Task to complete = Print verbatim the opening line of the material and every subsequent line through the one containing "The last transposes".
▬▬▬▬▬▬
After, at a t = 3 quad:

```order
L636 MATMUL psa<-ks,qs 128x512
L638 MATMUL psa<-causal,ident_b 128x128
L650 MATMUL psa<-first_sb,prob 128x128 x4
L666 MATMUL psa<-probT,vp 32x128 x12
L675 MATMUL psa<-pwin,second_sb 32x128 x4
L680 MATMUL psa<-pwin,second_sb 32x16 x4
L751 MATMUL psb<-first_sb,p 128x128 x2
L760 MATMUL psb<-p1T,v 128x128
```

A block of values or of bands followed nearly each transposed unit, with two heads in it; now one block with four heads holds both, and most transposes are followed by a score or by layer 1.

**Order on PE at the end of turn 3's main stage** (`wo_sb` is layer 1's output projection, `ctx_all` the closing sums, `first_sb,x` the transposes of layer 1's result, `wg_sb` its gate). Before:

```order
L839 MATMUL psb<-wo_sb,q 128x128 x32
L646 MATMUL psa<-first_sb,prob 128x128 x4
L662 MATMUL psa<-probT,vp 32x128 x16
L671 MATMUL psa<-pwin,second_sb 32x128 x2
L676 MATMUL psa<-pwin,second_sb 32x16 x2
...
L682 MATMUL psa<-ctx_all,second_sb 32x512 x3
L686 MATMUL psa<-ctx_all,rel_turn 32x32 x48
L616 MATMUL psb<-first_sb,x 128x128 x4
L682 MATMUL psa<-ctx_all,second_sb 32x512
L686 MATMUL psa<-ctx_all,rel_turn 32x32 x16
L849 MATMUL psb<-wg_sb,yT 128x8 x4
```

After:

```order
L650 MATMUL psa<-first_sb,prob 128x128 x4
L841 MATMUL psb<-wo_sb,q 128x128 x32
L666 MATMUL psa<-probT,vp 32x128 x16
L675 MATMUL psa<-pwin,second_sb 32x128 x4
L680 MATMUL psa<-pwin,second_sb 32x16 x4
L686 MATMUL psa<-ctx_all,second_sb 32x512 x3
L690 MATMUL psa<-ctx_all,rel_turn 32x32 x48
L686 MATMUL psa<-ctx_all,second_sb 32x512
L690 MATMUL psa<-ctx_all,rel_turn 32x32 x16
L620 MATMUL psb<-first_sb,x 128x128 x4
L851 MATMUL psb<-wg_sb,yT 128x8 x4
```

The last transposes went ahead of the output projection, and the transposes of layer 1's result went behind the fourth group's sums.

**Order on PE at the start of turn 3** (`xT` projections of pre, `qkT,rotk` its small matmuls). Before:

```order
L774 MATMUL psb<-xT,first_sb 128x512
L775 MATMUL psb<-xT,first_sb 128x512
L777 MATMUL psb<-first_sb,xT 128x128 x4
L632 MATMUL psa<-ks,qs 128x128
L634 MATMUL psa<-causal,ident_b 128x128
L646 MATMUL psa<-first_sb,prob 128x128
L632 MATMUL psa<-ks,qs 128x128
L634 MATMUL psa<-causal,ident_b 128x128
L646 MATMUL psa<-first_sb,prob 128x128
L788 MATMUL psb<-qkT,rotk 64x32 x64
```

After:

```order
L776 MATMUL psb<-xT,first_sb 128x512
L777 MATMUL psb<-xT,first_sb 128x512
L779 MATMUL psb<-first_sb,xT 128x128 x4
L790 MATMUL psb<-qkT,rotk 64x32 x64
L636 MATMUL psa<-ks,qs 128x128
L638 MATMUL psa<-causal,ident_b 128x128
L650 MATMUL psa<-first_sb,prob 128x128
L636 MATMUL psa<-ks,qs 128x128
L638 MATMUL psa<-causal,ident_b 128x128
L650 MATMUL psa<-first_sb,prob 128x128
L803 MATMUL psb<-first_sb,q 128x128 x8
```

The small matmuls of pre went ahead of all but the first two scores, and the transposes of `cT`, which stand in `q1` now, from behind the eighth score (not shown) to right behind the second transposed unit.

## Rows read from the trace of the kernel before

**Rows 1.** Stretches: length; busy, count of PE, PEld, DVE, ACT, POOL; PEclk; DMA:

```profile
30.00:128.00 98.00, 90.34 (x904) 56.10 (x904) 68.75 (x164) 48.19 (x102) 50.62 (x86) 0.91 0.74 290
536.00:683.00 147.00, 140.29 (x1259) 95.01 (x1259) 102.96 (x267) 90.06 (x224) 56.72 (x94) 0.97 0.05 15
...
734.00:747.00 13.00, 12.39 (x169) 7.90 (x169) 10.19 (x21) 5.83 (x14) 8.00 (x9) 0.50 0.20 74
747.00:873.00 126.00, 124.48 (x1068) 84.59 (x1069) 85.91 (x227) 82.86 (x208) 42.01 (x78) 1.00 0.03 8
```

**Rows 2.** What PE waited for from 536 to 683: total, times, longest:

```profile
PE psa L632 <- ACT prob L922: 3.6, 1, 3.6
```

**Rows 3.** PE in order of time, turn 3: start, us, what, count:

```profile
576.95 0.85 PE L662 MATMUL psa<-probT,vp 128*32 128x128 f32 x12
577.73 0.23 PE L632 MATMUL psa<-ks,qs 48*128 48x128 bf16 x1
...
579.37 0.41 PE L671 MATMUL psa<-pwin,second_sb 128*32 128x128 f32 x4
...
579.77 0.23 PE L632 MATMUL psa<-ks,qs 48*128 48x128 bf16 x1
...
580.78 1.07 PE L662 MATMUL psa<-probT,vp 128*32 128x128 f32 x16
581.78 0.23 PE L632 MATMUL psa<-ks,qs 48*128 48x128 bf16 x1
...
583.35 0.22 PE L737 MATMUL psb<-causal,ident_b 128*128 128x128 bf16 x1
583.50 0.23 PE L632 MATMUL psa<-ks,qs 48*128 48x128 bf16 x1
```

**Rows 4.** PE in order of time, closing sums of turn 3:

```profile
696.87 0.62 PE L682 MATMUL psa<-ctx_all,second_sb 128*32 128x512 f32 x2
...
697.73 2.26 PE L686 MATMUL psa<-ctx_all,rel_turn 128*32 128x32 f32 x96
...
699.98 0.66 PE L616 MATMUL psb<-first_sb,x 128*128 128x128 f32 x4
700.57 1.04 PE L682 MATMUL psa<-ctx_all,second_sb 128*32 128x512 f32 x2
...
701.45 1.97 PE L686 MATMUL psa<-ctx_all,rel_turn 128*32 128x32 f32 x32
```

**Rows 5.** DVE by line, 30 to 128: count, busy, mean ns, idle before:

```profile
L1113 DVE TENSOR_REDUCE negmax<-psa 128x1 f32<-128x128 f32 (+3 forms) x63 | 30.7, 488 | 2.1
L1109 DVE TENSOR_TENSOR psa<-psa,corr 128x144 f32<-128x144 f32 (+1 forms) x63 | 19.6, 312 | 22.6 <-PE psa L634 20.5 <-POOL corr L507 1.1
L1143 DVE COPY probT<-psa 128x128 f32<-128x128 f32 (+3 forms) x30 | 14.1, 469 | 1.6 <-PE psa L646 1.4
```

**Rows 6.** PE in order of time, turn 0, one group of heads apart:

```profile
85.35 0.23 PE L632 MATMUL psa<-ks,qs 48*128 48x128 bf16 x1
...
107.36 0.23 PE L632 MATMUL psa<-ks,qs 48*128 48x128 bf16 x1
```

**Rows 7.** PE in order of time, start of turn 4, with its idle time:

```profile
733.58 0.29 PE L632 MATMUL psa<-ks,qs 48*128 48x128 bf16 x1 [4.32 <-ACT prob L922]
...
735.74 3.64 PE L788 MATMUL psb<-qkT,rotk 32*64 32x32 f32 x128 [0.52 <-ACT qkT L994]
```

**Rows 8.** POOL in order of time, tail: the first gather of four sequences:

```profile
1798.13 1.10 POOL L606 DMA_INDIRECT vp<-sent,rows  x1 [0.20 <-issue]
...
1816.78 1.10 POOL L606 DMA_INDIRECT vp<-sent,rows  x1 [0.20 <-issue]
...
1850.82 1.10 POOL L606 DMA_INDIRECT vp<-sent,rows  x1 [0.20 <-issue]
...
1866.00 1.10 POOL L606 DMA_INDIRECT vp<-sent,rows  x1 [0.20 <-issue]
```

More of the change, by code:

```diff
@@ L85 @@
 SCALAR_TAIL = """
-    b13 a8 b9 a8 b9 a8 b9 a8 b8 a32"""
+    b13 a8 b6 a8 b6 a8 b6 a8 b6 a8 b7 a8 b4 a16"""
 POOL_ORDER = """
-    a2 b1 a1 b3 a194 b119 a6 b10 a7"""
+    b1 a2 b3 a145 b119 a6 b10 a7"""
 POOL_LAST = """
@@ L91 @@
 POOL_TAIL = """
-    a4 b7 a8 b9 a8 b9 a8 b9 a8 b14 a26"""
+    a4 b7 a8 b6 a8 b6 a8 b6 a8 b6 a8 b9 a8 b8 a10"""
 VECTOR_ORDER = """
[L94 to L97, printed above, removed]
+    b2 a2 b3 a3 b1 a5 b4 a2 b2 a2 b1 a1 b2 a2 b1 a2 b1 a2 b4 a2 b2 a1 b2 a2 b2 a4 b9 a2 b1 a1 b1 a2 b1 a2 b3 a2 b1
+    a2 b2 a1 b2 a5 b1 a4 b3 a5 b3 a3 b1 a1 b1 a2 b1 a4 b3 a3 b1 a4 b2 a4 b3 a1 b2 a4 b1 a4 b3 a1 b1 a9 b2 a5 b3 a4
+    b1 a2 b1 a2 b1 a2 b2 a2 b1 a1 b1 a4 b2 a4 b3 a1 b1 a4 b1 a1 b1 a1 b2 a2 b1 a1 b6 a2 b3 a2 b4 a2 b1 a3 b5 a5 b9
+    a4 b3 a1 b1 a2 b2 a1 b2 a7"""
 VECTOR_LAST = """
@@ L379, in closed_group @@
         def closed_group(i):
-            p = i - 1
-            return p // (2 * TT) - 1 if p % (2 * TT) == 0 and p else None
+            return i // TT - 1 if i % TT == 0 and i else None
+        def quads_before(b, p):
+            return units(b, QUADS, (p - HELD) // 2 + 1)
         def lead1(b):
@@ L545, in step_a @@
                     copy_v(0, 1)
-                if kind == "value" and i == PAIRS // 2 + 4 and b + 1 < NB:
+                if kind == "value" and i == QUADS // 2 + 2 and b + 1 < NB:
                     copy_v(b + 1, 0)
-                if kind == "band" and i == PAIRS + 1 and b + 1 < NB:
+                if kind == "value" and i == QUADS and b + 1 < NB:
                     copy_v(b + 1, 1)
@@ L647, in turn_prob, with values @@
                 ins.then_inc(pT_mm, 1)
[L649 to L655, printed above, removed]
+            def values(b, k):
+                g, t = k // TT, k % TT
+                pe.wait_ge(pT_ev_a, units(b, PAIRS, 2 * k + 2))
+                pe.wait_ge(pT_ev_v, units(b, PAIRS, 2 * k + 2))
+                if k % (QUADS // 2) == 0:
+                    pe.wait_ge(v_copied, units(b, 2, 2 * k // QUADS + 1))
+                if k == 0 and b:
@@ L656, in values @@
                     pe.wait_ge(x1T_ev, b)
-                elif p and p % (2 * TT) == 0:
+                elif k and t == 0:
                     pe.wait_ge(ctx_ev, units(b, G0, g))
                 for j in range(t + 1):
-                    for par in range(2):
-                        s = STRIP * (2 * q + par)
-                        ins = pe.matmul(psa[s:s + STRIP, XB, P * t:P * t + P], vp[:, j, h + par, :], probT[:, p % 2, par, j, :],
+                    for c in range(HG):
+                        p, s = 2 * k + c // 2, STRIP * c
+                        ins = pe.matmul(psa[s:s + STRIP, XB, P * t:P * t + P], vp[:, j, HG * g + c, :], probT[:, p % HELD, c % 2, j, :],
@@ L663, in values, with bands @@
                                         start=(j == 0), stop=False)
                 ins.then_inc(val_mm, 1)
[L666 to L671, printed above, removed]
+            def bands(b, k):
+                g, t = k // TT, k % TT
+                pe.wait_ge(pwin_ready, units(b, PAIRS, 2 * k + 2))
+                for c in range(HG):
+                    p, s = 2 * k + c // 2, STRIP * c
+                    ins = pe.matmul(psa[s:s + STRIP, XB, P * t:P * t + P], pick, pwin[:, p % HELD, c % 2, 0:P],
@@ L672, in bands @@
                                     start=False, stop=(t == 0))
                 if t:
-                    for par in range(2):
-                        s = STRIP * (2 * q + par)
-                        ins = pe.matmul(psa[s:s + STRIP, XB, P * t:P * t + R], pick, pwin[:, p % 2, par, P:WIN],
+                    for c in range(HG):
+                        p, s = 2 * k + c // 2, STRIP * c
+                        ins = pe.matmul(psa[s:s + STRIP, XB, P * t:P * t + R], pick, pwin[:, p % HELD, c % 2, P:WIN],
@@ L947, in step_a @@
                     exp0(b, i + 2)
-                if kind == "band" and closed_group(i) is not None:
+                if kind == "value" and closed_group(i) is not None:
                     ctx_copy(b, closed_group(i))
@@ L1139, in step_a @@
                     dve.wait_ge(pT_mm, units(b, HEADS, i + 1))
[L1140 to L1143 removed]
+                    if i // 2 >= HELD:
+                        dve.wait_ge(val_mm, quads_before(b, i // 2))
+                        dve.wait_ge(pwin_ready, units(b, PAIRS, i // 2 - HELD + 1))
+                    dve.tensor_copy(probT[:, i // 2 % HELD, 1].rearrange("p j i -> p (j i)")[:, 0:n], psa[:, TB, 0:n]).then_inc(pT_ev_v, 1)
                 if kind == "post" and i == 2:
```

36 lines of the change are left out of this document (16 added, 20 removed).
▬▬▬▬▬▬
Problem solution =
After, at a t = 3 quad:

```order
L636 MATMUL psa<-ks,qs 128x512
L638 MATMUL psa<-causal,ident_b 128x128
L650 MATMUL psa<-first_sb,prob 128x128 x4
L666 MATMUL psa<-probT,vp 32x128 x12
L675 MATMUL psa<-pwin,second_sb 32x128 x4
L680 MATMUL psa<-pwin,second_sb 32x16 x4
L751 MATMUL psb<-first_sb,p 128x128 x2
L760 MATMUL psb<-p1T,v 128x128
```

A block of values or of bands followed nearly each transposed unit, with two heads in it; now one block with four heads holds both, and most transposes are followed by a score or by layer 1.

**Order on PE at the end of turn 3's main stage** (`wo_sb` is layer 1's output projection, `ctx_all` the closing sums, `first_sb,x` the transposes of layer 1's result, `wg_sb` its gate). Before:

```order
L839 MATMUL psb<-wo_sb,q 128x128 x32
L646 MATMUL psa<-first_sb,prob 128x128 x4
L662 MATMUL psa<-probT,vp 32x128 x16
L671 MATMUL psa<-pwin,second_sb 32x128 x2
L676 MATMUL psa<-pwin,second_sb 32x16 x2
...
L682 MATMUL psa<-ctx_all,second_sb 32x512 x3
L686 MATMUL psa<-ctx_all,rel_turn 32x32 x48
L616 MATMUL psb<-first_sb,x 128x128 x4
L682 MATMUL psa<-ctx_all,second_sb 32x512
L686 MATMUL psa<-ctx_all,rel_turn 32x32 x16
L849 MATMUL psb<-wg_sb,yT 128x8 x4
```

After:

```order
L650 MATMUL psa<-first_sb,prob 128x128 x4
L841 MATMUL psb<-wo_sb,q 128x128 x32
L666 MATMUL psa<-probT,vp 32x128 x16
L675 MATMUL psa<-pwin,second_sb 32x128 x4
L680 MATMUL psa<-pwin,second_sb 32x16 x4
L686 MATMUL psa<-ctx_all,second_sb 32x512 x3
L690 MATMUL psa<-ctx_all,rel_turn 32x32 x48
L686 MATMUL psa<-ctx_all,second_sb 32x512
L690 MATMUL psa<-ctx_all,rel_turn 32x32 x16
L620 MATMUL psb<-first_sb,x 128x128 x4
L851 MATMUL psb<-wg_sb,yT 128x8 x4
```

The last transposes went ahead of the output projection, and the transposes of layer 1's result went behind the fourth group's sums.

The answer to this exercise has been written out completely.